Because of the absorptive nature of the polarizers used in typical LC displays, such displays are inherently light‐inefficient, i.e. only light polarized along the polarization plane of the bottom polarizer can pass through, while most of the light directed from the BLU toward the bottom polarizer will be absorbed (“wasted”). One way to mitigate this inherent problem is to add a reflective polarizer just below the bottom polarizer of the LC assembly (see Figure 1.7) with the planes of polarization of the reflective polarizer and bottom polarizer being fully aligned [46]. A well‐designed reflective polarizer can substantially enhance the brightness and overall light efficiency of the display by passing light only along one polarization direction, which is aligned with the plane of polarization of the bottom (absorptive) polarizer in the LC assembly. The rest of the light is reflected back to the BLU assembly and recycled. This allows a more efficient use of light by minimizing absorption losses imparted by the absorptive bottom polarizer, thus producing a considerably higher brightness and improving battery life in the case of mobile devices. The most common type of a reflective polarizer is based on the concept of giant birefringent optics in multilayered polymer films [47]. The multilayered film structure in such a component can be manufactured, for example, by the micro‐layer coextrusion film technology pioneered by Dow [31] with a typical embodiment comprising alternating layers of uniaxially oriented PMMA and PEN designed to yield the desired reflective polarization effect.
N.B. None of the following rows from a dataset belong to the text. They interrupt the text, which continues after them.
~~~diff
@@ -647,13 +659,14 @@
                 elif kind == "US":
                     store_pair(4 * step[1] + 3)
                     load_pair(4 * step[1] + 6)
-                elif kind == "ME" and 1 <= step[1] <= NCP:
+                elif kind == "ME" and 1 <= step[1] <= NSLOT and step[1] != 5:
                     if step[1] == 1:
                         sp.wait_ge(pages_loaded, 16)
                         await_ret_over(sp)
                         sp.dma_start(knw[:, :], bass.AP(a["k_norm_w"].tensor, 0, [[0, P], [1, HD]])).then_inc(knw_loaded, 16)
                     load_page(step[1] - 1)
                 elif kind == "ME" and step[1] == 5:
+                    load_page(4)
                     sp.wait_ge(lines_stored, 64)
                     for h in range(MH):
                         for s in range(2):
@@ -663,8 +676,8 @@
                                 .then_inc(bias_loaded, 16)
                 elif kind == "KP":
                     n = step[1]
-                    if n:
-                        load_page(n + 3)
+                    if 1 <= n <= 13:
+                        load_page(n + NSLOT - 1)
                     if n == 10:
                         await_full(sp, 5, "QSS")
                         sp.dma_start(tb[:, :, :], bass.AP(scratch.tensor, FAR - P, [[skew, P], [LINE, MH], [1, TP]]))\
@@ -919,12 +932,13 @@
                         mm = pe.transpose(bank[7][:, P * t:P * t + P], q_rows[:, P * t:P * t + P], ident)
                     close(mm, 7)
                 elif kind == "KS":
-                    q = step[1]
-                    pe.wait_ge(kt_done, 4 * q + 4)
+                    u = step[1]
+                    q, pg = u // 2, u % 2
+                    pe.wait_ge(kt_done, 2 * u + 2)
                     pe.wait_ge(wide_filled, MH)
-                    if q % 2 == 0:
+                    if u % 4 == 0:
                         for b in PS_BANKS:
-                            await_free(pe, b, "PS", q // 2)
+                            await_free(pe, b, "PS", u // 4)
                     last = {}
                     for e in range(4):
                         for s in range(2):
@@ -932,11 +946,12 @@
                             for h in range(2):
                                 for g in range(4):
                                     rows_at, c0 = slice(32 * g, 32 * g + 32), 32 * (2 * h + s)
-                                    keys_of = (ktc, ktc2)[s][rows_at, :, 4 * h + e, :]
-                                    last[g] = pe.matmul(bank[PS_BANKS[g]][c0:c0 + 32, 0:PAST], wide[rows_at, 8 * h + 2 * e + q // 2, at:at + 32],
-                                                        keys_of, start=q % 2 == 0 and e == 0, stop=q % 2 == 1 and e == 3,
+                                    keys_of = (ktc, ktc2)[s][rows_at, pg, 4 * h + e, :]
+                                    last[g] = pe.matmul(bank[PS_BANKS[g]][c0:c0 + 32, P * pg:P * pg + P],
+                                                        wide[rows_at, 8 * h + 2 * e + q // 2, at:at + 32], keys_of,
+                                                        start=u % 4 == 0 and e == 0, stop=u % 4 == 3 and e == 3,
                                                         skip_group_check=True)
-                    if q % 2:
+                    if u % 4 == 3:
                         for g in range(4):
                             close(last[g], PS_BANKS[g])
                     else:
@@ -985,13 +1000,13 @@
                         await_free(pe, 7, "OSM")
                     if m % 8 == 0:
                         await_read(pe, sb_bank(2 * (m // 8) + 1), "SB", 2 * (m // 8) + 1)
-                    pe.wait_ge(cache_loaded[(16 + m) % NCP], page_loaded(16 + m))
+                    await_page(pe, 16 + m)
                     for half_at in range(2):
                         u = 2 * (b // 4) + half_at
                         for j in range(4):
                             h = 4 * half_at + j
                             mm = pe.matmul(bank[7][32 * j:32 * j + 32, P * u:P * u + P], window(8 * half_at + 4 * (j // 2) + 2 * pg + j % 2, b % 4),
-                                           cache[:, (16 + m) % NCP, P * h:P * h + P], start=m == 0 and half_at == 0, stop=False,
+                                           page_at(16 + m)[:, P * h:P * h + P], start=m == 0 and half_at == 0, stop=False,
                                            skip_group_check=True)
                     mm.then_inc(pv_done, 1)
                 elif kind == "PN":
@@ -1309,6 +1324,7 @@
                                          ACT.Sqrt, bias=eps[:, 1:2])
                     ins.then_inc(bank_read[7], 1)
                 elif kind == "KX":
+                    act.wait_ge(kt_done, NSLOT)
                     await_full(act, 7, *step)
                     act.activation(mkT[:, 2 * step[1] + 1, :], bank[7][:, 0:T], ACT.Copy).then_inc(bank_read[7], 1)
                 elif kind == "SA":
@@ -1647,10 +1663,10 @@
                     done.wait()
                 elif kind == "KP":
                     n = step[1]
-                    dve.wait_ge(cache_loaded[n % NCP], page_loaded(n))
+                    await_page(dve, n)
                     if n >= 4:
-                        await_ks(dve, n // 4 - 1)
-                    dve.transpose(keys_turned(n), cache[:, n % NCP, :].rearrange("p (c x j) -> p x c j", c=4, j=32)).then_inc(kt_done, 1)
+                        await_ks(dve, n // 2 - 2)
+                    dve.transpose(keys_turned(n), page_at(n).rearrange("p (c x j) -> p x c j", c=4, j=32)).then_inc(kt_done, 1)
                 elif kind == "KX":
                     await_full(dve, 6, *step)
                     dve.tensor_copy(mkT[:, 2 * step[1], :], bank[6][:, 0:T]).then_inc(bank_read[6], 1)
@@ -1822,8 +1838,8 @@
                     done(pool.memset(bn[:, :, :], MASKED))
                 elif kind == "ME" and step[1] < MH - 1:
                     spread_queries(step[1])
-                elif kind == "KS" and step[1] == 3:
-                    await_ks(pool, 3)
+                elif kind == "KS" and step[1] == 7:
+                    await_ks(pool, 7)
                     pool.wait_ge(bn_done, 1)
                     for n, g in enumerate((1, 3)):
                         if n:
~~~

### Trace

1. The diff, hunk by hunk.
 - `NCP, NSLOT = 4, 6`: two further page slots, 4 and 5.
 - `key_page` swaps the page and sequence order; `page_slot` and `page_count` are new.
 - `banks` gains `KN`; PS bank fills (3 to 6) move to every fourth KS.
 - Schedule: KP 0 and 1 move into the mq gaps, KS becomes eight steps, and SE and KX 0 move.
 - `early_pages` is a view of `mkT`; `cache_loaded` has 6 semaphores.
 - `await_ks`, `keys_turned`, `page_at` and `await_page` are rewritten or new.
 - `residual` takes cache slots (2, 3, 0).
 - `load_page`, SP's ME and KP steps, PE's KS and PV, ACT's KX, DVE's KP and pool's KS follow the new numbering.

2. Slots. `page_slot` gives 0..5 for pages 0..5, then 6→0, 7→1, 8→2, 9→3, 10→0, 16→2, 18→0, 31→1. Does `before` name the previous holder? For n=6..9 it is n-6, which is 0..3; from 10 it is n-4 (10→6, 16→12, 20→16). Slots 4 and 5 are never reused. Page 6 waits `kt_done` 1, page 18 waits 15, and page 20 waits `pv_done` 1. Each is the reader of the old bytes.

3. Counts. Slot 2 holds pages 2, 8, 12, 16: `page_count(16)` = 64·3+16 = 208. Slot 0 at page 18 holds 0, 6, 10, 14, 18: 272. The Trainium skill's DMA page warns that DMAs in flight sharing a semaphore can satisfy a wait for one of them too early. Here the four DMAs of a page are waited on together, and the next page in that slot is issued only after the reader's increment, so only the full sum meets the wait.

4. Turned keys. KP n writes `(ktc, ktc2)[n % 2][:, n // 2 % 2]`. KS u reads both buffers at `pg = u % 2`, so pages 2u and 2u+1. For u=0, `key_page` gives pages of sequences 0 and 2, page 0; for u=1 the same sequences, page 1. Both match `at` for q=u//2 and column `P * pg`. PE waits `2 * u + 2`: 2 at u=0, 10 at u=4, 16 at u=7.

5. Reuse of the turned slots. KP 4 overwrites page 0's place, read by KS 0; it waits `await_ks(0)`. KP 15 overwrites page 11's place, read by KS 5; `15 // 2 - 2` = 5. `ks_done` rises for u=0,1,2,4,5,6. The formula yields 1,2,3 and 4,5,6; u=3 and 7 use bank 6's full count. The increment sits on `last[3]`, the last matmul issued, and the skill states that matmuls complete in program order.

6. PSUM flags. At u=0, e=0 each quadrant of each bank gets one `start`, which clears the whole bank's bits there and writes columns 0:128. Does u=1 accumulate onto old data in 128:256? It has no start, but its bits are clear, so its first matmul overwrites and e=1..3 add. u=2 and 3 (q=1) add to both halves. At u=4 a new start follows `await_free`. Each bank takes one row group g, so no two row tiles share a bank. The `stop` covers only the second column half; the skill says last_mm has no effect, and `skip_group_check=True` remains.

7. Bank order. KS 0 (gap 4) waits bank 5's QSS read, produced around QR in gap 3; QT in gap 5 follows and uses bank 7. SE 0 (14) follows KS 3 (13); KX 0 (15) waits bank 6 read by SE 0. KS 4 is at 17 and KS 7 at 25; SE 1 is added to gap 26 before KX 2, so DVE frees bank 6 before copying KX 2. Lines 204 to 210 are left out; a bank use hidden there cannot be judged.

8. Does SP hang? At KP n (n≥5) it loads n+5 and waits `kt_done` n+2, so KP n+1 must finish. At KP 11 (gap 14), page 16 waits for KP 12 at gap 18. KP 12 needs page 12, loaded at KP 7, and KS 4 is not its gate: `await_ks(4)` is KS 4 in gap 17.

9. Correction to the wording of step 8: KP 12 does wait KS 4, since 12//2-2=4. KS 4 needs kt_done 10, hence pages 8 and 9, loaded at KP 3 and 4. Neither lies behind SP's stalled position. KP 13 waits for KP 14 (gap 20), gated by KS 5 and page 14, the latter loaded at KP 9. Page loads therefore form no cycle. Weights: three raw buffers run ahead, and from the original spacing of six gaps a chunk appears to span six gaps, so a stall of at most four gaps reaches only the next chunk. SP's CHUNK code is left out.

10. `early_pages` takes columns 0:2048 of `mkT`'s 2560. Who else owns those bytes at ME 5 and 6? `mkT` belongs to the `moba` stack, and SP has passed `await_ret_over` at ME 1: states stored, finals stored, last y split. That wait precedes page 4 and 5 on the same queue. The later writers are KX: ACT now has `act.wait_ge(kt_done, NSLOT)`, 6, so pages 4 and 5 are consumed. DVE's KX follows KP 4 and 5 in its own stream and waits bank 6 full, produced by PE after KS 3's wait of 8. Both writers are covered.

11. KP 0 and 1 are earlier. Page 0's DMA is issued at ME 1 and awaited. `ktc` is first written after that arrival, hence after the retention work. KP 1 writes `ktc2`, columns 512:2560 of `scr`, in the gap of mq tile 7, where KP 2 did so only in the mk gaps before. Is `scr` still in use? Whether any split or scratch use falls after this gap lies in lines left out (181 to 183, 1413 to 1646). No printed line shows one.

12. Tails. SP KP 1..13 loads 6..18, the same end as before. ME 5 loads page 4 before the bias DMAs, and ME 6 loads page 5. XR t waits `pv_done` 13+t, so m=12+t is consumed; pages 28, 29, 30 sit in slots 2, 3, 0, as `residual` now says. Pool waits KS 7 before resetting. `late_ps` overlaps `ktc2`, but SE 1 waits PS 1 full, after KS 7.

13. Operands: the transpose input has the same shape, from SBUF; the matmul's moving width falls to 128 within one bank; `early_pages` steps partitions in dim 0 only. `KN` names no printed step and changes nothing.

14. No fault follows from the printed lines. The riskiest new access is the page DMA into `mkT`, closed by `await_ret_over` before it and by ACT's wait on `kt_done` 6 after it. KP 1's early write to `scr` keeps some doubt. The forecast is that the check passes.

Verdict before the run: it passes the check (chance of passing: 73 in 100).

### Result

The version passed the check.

The original reflective polarizer film technology was developed by 3M under the trade name DBEF® (Double Brightness Enhancement Film).
Some LC displays with LED backlights (mostly TV’s) use QD films placed on top of the LGP to achieve a significantly larger color gamut and hence better image quality [48]. Such films typically comprise a QD film layer sandwiched between two PET‐based barrier films.
As is clear from the above, a variety of polyester films play a key role in various components of LC displays as well as other display types. In most embodiments, these films have a passive function serving mostly as substrates or superstrates for various functional layers. However, in some cases, e.g. reflective polarizers, the polyester layer is actively involved in the optical function of the film.
Polyester film technology is an important component of many established and emerging technologies, including display, microelectronics, photovoltaics, and biomedical. The most prominent examples of film polyesters are PET and PEN, but other synthetic polyester material combinations, e.g. various copolyesters, miscible polyester blends, or polyester composites, can also be used in this space. The main attraction of polyester films is a unique combination of low cost and outstanding physical and mechanical properties, some of which can be attained by a judicious film processing methodology. Indeed, through optimization and control of the tenter‐frame process, most commonly used for the manufacturing of biaxially oriented polyester films, it is possible to adjust and optimize the properties of the biaxially stretched film for its intended application. In particular, changes in stretch ratio, stretch temperature, and heat‐set temperature can have a profound impact on the microstructure and crystalline morphology of the stretched film and thereby on its overall physical performance. The bulk and surface properties of biaxially stretched polyester films can also be modified and adjusted by copolymerization, miscible and immiscible blending with various value‐added components, coextrusion, and coating.